Lowery argues against White and fellow file sharers on morality grounds, which is thin ice. I understand it in the abstract, but we all have enough minor infractions on weekly basis that he's asking her and young people to walk a walk that few manage as well as they'd like. Musicians who rail against people sharing instead of buying their music have to ask themselves if everything they released represents the best music they could make. Not the best under the circumstances; the best. Or, were there times when they'd been on tour and didn't have time to write new material but went back in the studio anyway and cut the best album they could make, knowing it was flawed? Were there occasions when tensions between band members turned sessions toxic, and the results show a band that didn't talk to each other? Any experiments that didn't work? Sessions where they were just too fucking high? Any shows where they were too wasted? Where tensions on the bus spilled over on to the stage? Where self-indulgence just couldn't be contained? If bands expected audiences to spend money on music that represented something less than their best, I'm not sure they have much room to complain about morality in this conversation.
Lowery and his supporters make a radical leap that so far has been missed in most of what I've read on this. White writes:
But I didn't illegally download (most) of my songs. A few are, admittedly, from a stint in the 5th grade with the file-sharing program Kazaa. Some are from my family. I've swapped hundreds of mix CDs with friends. My senior prom date took my iPod home once and returned it to me with 15 gigs of Big Star, The Velvet Underground and Yo La Tengo (I owe him one).
During my first semester at college, my music library more than tripled. I spent hours sitting on the floor of my college radio station, ripping music onto my laptop. The walls were lined with hundreds of albums sent by promo companies and labels to our station over the years.
Promo copies are a gray area, but if Lowery is mad at her for her prom date's generosity, then he is asserting that even when you buy music, it's not really yours. You can't do with it what you will. That's a strong statement, and even less of an incentive to buy. If there are onerous rules as to how I can enjoy music I purchase, then I might as well go outlaw.

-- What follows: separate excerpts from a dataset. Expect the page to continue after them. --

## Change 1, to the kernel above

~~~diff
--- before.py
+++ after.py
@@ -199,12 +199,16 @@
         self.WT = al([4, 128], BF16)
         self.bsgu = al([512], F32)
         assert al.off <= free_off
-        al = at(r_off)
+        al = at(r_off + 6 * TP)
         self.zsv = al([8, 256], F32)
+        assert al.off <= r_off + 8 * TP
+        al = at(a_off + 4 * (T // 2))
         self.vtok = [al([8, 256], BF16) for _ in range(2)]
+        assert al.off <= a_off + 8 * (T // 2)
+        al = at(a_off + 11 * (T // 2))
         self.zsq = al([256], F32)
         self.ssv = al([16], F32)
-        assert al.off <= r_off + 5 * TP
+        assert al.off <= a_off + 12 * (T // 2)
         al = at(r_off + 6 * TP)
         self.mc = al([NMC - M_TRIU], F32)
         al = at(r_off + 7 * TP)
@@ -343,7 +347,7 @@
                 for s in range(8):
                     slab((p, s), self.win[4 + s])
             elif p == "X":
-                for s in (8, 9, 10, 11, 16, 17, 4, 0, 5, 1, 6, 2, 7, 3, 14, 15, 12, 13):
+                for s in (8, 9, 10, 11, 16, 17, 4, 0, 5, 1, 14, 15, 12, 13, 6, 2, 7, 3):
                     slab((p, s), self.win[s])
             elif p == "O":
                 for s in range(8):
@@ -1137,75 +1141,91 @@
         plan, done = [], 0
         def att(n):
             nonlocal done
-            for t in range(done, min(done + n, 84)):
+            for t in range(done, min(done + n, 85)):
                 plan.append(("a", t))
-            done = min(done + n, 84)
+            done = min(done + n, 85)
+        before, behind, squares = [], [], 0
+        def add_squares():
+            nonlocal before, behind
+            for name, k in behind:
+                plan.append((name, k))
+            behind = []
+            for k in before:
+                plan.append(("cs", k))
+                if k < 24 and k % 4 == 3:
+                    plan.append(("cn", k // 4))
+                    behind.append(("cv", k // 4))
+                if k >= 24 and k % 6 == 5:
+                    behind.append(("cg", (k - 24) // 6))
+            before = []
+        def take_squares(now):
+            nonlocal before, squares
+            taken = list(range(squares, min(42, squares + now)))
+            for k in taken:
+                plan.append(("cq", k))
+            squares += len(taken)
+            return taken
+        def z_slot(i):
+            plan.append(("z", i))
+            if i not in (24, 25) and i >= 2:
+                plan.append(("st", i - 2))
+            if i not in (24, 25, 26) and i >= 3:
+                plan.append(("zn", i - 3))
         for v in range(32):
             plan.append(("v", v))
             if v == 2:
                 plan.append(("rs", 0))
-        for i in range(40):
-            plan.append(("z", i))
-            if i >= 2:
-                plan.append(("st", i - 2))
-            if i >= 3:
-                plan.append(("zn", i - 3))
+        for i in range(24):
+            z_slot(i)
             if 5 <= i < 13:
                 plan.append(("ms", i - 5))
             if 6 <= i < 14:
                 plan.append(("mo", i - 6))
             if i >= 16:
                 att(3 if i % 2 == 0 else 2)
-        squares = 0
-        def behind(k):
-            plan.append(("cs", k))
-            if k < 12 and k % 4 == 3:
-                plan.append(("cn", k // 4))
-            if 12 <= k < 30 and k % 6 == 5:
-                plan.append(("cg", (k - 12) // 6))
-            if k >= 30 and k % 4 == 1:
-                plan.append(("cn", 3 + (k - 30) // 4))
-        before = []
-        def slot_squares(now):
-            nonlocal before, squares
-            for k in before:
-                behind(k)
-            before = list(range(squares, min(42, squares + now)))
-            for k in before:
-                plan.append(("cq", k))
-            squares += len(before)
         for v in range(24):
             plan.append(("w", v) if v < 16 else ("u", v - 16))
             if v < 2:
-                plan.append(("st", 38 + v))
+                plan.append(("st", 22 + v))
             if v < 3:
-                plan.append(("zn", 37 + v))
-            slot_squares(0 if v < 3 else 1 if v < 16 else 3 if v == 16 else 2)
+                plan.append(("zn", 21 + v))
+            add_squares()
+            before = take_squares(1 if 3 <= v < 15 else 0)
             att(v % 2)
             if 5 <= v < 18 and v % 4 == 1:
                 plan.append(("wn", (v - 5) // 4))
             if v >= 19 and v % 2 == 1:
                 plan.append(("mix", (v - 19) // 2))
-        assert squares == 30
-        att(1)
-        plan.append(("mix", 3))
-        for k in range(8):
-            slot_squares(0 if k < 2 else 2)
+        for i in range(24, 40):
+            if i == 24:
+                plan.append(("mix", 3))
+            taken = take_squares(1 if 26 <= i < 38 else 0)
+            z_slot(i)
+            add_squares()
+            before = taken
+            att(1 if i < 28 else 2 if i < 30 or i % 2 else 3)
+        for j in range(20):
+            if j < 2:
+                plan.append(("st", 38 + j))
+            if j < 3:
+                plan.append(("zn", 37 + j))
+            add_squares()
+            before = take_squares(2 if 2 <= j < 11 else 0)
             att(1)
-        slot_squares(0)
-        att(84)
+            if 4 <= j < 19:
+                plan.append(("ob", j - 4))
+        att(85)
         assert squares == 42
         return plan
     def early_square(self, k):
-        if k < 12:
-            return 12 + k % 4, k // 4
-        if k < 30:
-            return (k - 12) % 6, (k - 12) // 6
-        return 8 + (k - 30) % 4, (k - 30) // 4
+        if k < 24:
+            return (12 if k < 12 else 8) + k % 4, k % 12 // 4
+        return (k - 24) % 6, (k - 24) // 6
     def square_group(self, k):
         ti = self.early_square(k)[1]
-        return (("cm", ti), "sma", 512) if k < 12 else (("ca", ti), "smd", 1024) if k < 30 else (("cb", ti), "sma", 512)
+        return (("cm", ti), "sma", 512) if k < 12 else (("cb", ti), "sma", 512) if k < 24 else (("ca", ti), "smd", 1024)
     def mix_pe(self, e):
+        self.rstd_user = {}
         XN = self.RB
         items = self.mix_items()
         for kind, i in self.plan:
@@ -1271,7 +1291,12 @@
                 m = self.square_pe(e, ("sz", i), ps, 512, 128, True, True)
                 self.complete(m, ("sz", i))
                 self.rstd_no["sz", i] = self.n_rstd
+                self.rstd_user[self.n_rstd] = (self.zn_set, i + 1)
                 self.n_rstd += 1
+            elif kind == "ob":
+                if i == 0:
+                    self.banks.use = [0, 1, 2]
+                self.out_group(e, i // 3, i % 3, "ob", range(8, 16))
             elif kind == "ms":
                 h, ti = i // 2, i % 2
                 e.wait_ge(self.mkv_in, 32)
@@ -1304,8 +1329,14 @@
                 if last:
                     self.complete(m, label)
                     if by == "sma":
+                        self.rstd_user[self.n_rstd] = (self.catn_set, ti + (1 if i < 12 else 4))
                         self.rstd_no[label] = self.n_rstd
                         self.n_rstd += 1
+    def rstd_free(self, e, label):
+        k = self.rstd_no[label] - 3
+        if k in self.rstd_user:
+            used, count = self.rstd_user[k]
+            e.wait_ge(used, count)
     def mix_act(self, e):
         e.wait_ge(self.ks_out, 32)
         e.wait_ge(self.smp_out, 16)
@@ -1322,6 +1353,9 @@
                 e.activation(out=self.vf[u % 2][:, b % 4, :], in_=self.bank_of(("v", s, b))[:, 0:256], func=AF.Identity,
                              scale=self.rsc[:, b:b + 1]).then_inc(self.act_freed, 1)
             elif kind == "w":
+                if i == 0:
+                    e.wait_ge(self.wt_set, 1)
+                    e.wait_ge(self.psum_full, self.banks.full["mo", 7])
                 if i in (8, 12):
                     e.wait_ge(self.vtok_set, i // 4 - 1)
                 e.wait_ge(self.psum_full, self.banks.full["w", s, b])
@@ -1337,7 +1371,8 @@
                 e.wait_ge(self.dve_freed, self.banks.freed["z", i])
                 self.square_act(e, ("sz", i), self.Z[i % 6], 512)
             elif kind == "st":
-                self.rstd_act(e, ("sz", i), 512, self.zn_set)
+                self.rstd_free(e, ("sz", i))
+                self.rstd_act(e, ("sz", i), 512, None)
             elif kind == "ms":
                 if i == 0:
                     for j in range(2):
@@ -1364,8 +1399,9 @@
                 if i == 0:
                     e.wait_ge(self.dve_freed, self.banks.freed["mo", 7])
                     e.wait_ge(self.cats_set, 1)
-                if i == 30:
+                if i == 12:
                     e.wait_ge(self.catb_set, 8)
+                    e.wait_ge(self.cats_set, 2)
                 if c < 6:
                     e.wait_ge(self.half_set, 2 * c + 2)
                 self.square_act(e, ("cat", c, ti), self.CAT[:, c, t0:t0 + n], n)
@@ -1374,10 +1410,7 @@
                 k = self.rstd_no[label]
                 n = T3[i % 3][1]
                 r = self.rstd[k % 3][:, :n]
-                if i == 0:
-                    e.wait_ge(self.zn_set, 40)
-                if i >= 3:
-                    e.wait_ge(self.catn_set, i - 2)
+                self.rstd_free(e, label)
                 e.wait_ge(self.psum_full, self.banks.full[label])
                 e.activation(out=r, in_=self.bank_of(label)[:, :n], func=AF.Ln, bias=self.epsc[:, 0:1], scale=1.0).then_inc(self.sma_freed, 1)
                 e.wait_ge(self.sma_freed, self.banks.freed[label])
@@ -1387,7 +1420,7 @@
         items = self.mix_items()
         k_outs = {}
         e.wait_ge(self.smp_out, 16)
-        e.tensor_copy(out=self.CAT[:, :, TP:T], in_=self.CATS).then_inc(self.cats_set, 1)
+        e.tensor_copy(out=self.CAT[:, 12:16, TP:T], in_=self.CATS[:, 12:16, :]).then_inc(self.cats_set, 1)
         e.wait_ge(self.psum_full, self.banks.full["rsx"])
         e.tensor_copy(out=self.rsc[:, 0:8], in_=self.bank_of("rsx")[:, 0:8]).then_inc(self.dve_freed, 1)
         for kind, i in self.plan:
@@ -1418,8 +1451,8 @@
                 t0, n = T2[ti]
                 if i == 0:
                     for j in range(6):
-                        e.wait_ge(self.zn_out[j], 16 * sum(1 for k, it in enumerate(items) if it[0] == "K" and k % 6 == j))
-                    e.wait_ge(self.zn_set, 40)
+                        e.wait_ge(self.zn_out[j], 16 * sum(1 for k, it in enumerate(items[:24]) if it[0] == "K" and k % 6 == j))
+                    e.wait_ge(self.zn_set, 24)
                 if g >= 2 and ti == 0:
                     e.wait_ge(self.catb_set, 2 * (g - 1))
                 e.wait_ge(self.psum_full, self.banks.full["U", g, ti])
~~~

The future in this argument lies in reestablishing the artist/fan relationship. Fans feel a connection to their favorite artists. Fans think if they met their favorite artists, they'd hit it off because they get each other. Fans want their favorite artists to succeed and want to support them, and there is plenty of evidence so far that this works. As Leor Galil writes at Forbes.com:
Crowd-source funding sites like Kickstarter and IndieGoGo give musicians (as well as other artists) the opportunity to pitch various projects and show potential donors how the money they hope to raise will be used, and artists are encouraged to offer rewards—such as digital or physical copies of an album, t-shirts, concert tickets—for different levels donations. It’s an idea that brings audiences into the creation process in ways that establish strong connections between listeners and musicians, and Kickstarter in particular has become an important tool for many independent and established musicians. Boston singer-songwriter Amanda Palmer recently made headlines when a Kickstarter campaign she put together to help mix, manufacture, and distribute her forthcoming solo album received more than a million dollars in donations.
At the arena level, Radiohead and Nine Inch Nails have reached out directly to their fans successfully, and at the grass roots level, the process has worked as well. Threadhead Records, for example, has helped fund recordings for a number of New Orleans artists who would have struggled to squirrel away enough money to record albums. Those supporters have proven to be a pretty durable live audience as well for the artists they finance.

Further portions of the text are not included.